▸ Goal of the exercise: Which lines in the records below contain the word "tile"? Copy each one.

(Source records)
*****

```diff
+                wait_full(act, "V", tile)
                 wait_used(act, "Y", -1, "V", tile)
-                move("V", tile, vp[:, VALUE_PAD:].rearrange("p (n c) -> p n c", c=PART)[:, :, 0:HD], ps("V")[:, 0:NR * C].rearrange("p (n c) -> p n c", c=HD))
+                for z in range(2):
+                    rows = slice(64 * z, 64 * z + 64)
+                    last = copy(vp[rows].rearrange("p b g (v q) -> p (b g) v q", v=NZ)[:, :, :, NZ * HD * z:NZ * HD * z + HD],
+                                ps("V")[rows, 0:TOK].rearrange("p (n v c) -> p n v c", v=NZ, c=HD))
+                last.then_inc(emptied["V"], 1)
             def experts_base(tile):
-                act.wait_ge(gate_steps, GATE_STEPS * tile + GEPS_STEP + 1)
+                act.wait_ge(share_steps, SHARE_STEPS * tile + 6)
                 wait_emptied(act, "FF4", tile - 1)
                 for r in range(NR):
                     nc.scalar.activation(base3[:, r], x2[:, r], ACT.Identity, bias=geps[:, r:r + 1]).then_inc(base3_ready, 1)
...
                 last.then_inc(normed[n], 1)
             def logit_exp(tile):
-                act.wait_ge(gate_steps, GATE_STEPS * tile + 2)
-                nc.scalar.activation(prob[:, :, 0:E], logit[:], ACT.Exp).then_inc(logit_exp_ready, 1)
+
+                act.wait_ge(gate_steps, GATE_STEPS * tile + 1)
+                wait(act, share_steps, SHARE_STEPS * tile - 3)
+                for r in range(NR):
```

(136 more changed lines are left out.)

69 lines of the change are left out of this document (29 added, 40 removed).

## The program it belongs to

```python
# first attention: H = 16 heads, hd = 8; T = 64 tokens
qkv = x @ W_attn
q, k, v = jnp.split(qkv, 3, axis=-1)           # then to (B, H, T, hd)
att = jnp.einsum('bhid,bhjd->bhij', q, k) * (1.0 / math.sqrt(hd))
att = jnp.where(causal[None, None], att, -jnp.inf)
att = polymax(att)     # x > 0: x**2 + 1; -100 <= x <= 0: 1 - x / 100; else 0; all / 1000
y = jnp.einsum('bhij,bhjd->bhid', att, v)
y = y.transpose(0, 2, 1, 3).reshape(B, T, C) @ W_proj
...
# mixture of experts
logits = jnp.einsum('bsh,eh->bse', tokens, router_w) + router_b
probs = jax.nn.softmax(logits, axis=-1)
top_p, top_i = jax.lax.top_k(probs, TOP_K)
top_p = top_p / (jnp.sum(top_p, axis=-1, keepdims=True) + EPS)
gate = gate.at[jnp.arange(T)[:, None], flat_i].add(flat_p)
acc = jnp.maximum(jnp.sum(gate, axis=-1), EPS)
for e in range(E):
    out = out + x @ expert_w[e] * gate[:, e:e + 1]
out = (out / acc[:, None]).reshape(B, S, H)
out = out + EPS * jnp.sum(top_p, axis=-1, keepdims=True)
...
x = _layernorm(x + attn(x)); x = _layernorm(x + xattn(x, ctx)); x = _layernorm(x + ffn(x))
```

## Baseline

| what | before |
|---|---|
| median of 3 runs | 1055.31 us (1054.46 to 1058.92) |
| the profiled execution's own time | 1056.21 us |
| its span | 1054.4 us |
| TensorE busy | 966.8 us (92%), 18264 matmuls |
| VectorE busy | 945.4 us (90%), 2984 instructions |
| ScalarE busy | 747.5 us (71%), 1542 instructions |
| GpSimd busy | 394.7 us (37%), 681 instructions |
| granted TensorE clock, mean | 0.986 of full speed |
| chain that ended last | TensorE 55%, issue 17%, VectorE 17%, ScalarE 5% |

*****

▸ Solved exercise:
+                wait_full(act, "V", tile)
                 wait_used(act, "Y", -1, "V", tile)
-                move("V", tile, vp[:, VALUE_PAD:].rearrange("p (n c) -> p n c", c=PART)[:, :, 0:HD], ps("V")[:, 0:NR * C].rearrange("p (n c) -> p n c", c=HD))
             def experts_base(tile):
-                act.wait_ge(gate_steps, GATE_STEPS * tile + GEPS_STEP + 1)
+                act.wait_ge(share_steps, SHARE_STEPS * tile + 6)
                 wait_emptied(act, "FF4", tile - 1)
             def logit_exp(tile):
-                act.wait_ge(gate_steps, GATE_STEPS * tile + 2)
+                act.wait_ge(gate_steps, GATE_STEPS * tile + 1)
+                wait(act, share_steps, SHARE_STEPS * tile - 3)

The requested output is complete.